The sudden retreat of the enemy inspired the people with joy as great as their consternation had been at the news of his unexpected advance. Had he pressed on, there is but little doubt that all the Stations would have fallen into his hands, for there were not men enough to spare from them to meet him in the field. The greatest difficulty would have been the carriage of the artillery. The unfortunate people who had fallen into the hands of the Indians at Ruddle’s Station, were obliged to accompany their captors on their rapid retreat, heavily laden with the plunder of their own dwellings. Some returned after peace was made, but too many, sinking under the fatigues of the journey, perished by the tomahawk.
Soon after the retreat of the enemy, General Clark, who was stationed at Fort Jefferson, called upon the Kentuckians to join him in an invasion of the Indian country. The reputation of Clark caused the call to be responded to with great readiness. A thousand men were collected, with whom Clark entered and devastated the enemy’s territory. The principal towns were burned and the fields laid waste. But one skirmish was fought, and that at the Indian village of Pickaway. The loss was the same on both sides, seventeen men being killed in each army. Some writers who have not the slightest objection to war, very gravely express doubts as to whether the expedient of destroying the crops of the Indians was justifiable. It is generally treated by these men as if it was a wanton display of a vindictive spirit, when in reality it was dictated by the soundest policy; for when the Indians’ harvests were destroyed, they were compelled to subsist their families altogether by hunting, and had no leisure for their murderous inroads upon the settlements. This result was plainly seen on this occasion, for it does not appear that the Indians attacked any of the settlements during the remainder of this year.
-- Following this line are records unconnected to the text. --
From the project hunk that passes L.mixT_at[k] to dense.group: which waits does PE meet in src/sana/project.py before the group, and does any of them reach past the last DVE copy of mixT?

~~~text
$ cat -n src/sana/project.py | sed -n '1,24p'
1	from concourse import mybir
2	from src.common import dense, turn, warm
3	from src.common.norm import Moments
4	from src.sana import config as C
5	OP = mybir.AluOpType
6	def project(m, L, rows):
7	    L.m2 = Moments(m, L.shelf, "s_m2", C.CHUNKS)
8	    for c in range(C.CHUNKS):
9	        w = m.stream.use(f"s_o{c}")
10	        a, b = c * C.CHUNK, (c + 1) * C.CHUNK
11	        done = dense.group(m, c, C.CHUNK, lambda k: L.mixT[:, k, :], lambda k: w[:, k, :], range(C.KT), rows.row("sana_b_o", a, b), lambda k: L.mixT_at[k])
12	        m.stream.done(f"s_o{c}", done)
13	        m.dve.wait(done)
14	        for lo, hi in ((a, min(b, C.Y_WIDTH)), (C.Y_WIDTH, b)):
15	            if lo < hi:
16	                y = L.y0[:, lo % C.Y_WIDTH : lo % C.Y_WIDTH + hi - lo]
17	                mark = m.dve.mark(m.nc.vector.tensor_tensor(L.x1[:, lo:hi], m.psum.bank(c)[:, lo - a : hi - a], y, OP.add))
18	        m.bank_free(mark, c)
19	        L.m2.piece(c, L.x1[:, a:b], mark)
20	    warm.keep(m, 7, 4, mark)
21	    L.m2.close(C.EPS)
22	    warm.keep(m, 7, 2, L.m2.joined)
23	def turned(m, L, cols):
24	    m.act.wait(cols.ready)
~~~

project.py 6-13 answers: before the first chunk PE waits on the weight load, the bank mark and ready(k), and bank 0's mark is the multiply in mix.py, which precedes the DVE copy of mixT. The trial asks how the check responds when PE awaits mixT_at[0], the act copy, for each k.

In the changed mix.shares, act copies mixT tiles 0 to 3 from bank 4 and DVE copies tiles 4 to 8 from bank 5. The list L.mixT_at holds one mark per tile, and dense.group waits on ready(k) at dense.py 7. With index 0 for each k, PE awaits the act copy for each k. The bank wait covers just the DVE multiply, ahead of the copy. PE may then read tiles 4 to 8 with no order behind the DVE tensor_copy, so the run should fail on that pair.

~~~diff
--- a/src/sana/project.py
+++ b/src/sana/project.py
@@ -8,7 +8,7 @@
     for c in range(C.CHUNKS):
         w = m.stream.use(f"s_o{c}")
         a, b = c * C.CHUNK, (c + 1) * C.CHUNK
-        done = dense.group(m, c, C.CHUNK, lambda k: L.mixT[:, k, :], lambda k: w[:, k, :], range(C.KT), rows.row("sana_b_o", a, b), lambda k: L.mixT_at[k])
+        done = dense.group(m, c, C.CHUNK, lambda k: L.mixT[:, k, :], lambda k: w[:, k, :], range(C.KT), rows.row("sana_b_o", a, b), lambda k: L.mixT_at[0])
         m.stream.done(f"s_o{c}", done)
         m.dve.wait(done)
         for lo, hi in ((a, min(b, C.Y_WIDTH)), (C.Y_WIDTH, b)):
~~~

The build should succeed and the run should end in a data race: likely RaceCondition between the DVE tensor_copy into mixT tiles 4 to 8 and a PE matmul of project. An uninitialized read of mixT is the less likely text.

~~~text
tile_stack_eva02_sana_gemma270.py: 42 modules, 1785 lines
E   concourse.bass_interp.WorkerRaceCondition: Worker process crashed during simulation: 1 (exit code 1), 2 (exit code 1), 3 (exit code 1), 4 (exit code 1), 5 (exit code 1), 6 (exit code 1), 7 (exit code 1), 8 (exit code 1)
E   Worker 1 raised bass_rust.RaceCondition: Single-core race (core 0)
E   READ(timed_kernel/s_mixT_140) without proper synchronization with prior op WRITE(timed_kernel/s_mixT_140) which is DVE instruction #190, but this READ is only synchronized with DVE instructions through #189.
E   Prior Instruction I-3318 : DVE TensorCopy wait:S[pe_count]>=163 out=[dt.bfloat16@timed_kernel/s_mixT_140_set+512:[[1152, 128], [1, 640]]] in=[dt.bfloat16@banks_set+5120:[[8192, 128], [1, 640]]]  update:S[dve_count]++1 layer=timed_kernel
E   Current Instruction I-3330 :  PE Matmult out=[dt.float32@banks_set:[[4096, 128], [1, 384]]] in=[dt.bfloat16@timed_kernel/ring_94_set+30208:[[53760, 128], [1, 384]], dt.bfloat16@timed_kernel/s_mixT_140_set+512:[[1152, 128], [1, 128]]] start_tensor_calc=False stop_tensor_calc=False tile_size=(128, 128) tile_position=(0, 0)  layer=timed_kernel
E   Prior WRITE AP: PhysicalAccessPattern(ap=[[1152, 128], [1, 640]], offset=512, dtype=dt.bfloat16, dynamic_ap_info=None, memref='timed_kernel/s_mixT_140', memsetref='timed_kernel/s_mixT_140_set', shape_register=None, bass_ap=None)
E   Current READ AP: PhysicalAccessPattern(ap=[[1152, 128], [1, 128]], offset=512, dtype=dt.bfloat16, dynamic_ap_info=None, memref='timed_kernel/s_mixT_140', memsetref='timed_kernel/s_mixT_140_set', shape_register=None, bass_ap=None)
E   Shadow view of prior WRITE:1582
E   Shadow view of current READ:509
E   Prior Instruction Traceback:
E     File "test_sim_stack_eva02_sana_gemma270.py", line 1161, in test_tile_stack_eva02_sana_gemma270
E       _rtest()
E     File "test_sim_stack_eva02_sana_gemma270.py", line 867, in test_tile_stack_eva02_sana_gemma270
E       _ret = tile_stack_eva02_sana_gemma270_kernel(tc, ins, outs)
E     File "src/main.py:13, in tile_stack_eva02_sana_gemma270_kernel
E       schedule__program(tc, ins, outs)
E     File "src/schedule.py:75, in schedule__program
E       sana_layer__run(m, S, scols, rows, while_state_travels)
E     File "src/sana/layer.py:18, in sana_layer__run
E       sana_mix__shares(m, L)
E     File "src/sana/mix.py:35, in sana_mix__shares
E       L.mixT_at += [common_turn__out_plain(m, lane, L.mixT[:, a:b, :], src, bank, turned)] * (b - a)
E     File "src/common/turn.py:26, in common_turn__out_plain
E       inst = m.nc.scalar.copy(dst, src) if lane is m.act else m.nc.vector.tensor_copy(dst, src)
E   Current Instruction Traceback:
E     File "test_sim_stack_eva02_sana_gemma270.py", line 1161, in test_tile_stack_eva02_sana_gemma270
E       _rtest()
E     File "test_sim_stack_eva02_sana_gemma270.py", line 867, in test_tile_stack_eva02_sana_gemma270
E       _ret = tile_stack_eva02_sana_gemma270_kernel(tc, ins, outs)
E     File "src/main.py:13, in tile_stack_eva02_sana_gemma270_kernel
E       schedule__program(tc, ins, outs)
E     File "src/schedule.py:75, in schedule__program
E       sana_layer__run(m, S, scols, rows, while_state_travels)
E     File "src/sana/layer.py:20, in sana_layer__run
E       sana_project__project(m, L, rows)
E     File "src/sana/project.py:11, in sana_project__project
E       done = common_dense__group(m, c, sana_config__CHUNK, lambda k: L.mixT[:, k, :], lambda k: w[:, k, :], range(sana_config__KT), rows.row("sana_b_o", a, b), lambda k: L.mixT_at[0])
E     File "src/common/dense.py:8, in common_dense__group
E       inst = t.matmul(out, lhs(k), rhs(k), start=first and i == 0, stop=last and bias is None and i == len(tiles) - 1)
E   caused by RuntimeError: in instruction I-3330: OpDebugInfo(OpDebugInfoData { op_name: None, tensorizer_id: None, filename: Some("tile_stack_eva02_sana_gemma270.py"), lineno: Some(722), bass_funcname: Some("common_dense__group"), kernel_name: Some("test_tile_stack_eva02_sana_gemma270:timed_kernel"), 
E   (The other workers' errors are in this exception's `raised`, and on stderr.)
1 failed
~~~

An adventure which occurred in the spring, but was passed over for the more important operations of the campaign, claims our attention, presenting as it does a picture of the varieties of this mode of warfare. We quote from McClung:
“Early in the spring of 1780 Mr. Alexander McConnel, of Lexington, Kentucky, went into the woods on foot to hunt deer. He soon killed a large buck, and returned home for a horse in order to bring it in. During his absence a party of five Indians, on one of their usual skulking expeditions, accidentally stumbled on the body of the deer, and perceiving that it had been recently killed, they naturally supposed that the hunter would speedily return to secure the flesh. Three of them, therefore, took their stations within close rifle-shot of the deer, while the other two followed the trail of the hunter, and waylaid the path by which he was expected to return. McConnel, expecting no danger, rode carelessly along the path, which the two scouts were watching, until he had come within view of the deer, when he was fired upon by the whole party, and his horse killed. While laboring to extricate himself from the dying animal, he was seized by his enemies, instantly overpowered, and borne off as a prisoner.